Work to be completed :: Track down every line below that holds "early" and copy it.

################

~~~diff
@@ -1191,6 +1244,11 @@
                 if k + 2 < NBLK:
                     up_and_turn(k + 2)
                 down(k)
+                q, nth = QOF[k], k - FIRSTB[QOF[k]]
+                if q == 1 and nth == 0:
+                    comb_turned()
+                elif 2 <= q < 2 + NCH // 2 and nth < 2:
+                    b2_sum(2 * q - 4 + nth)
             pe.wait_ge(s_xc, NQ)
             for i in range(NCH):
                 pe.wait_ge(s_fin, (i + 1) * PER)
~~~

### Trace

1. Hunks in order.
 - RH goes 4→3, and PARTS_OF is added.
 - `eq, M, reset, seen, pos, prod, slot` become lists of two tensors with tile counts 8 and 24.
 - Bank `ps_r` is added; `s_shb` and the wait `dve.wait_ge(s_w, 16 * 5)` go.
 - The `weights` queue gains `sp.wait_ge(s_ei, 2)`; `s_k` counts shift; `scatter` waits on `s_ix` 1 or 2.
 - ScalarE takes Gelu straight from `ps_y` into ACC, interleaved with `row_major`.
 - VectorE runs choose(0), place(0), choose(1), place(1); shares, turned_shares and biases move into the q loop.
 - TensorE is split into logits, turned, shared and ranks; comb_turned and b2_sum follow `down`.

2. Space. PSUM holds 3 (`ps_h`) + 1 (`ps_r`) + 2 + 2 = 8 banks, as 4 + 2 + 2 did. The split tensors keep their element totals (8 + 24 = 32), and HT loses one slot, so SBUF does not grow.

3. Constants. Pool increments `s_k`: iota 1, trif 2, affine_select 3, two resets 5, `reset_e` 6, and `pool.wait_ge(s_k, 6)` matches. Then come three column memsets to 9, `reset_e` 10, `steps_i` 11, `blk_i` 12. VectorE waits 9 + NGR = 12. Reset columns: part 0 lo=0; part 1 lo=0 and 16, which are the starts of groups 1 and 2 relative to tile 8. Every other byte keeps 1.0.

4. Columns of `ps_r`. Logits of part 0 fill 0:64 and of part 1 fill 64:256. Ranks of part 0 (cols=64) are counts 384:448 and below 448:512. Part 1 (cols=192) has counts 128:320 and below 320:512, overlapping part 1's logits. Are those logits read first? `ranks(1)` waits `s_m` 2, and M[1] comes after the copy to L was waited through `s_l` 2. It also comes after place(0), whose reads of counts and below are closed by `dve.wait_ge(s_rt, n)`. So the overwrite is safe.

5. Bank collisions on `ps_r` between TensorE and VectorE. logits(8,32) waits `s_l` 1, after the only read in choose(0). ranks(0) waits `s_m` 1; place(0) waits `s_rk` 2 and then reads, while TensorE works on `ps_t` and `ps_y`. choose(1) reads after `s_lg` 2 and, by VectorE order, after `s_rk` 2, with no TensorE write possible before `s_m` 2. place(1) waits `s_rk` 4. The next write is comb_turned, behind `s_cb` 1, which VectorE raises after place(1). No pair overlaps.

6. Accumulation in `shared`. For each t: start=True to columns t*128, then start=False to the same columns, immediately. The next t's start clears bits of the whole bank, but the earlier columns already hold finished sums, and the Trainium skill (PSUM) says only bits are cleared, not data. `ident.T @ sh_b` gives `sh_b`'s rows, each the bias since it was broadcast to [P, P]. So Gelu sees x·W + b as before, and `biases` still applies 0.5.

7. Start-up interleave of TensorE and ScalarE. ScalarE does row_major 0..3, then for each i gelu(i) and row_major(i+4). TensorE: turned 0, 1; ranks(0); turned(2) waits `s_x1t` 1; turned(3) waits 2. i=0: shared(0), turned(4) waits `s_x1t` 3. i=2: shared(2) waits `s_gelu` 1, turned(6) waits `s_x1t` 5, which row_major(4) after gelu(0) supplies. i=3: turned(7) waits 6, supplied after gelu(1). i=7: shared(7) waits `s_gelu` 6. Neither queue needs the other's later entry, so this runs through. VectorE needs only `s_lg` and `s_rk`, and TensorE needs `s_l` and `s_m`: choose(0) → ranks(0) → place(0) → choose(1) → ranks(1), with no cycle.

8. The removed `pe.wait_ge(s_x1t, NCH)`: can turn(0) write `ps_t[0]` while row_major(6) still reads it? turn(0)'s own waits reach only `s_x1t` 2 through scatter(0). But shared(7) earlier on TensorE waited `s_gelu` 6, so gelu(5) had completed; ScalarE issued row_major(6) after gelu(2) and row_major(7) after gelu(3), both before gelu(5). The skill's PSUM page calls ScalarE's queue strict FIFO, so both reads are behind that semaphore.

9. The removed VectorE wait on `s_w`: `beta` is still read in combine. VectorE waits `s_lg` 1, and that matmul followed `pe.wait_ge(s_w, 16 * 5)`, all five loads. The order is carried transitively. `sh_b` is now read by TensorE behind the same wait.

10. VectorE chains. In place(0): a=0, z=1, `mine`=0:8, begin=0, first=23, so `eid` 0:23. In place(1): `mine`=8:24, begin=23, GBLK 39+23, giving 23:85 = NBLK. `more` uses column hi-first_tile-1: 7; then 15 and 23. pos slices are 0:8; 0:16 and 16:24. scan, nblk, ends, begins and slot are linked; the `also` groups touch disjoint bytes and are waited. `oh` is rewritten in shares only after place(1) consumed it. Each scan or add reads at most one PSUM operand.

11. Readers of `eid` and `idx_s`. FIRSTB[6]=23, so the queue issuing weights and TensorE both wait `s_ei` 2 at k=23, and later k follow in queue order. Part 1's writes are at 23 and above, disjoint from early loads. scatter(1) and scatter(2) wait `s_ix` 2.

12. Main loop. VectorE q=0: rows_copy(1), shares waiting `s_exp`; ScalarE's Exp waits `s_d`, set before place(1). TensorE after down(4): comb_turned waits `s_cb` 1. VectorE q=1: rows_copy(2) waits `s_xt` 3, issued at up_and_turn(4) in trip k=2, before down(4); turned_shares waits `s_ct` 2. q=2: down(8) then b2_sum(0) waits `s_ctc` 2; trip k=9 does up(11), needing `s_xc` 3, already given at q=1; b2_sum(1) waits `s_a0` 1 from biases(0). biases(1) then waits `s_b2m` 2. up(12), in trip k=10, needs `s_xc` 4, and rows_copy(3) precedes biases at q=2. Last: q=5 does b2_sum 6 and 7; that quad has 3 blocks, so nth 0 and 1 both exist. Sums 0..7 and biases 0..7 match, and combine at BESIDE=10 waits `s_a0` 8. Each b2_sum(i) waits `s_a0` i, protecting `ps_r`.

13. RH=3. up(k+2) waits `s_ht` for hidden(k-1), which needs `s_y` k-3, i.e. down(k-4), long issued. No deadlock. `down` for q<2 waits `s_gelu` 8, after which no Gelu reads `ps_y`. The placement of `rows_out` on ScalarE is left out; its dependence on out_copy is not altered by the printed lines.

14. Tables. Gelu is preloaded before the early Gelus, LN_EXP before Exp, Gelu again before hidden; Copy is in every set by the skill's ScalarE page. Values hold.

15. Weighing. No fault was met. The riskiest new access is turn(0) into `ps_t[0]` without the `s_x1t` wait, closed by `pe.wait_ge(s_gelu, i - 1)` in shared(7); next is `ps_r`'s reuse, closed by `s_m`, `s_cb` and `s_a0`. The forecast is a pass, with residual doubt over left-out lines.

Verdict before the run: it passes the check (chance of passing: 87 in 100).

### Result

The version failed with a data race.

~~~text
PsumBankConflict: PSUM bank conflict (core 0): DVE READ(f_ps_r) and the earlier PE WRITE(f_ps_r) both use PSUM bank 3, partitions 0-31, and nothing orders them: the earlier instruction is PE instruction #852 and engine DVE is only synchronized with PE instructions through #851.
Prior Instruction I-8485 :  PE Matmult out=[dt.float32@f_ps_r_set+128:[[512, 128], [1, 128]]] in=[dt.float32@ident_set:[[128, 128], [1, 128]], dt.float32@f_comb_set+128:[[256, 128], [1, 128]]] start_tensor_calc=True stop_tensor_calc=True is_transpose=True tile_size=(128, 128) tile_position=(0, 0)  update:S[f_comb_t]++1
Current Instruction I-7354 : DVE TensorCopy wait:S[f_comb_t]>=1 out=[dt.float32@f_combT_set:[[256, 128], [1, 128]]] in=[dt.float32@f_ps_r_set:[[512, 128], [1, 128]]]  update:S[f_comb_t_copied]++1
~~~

################

Result for this exercise ::
11. Readers of `eid` and `idx_s`. FIRSTB[6]=23, so the queue issuing weights and TensorE both wait `s_ei` 2 at k=23, and later k follow in queue order. Part 1's writes are at 23 and above, disjoint from early loads. scatter(1) and scatter(2) wait `s_ix` 2.
14. Tables. Gelu is preloaded before the early Gelus, LN_EXP before Exp, Gelu again before hidden; Copy is in every set by the skill's ScalarE page. Values hold.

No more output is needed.